One of the passages that kept me going back when things were really dark, especially in 2002, was Second Corinthians 4:8-9, in the Living Bible. "We are pressed on every side by troubles, but not crushed and broken. We are perplexed because we don't know why things happen as they do, but we don't give up and quit. We are hunted down, but God never abandons us. We get knocked down, but we get up and keep going."

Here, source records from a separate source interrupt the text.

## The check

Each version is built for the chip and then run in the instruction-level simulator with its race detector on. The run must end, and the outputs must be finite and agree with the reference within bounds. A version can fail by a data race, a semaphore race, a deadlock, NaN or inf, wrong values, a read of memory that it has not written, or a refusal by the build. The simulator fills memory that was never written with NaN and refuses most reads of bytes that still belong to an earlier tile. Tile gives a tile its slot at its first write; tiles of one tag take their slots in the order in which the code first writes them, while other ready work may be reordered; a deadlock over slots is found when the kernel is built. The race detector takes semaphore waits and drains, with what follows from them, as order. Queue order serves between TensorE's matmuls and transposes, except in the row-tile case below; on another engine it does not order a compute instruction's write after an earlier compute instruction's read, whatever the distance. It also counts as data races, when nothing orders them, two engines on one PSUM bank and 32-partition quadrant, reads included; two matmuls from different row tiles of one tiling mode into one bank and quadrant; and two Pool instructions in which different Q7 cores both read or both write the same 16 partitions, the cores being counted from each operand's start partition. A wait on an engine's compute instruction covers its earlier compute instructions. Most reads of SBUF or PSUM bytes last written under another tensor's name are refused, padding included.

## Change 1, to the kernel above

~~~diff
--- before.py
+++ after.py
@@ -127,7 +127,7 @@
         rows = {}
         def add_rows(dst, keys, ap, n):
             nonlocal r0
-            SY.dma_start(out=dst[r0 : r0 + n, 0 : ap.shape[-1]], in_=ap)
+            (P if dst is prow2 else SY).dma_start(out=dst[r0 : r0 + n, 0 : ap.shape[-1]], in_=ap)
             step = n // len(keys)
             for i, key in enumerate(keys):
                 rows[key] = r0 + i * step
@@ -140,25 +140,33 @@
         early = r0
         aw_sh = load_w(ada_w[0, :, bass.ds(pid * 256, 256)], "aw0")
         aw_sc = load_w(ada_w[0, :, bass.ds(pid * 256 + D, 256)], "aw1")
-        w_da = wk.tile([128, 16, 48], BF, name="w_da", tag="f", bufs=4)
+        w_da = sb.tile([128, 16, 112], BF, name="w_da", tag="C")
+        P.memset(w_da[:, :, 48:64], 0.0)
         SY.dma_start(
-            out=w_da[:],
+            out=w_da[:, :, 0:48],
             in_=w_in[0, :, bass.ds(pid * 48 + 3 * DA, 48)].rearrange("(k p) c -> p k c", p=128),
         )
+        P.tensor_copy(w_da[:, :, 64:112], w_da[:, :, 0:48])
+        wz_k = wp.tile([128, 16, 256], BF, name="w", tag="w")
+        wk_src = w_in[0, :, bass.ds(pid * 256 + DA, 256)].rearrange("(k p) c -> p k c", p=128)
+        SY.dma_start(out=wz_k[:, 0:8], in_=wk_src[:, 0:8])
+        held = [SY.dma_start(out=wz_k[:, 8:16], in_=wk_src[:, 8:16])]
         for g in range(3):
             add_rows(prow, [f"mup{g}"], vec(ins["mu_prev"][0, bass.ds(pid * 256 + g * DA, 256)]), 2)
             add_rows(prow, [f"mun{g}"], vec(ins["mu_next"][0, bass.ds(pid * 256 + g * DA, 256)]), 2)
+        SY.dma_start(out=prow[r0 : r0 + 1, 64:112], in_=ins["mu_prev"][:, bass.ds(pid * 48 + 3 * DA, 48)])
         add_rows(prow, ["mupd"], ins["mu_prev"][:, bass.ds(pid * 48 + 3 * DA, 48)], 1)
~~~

Now, in retrospect, I am encouraged when I think about different times of ministry in my life, including these hard times. God was always producing fruit. Second Corinthians 6:3-10 (also in the Living Bible) really speaks about the different conditions of our lives and hearts at different points in ministry. I will close with this challenging passage:
"We try to live in such a way that no one will ever be offended or kept back from finding the Lord by the way we act, so that no one can find fault with us and blame it on the Lord. In fact, in everything we do we try to show that we are true ministers of God. We patiently endure suffering and hardship and trouble of every kind. We have been beaten, put in jail, faced angry mobs, worked to exhaustion, stayed awake through sleepless nights of watching, and gone without food. We have proved ourselves to be what we claim by our wholesome lives and by our understanding of the Gospel and by our patience. We have been kind and truly loving and filled with the Holy Spirit. We have been truthful, with God's power helping us in all we do. All of the godly man's arsenal--weapons of defense, and weapons of attack--have been ours. We stand true to the Lord whether others honor us or despise us, whether they criticize us or commend us. We are honest, but they call us liars. The world ignores us, but we are known to God; we lie close to death, but here we are, still very much alive. We have been injured but kept from death. Our hearts ache, but at the same time we have the joy of the Lord. We are poor, but we give rich spiritual gifts to others. We own nothing, and yet we enjoy everything."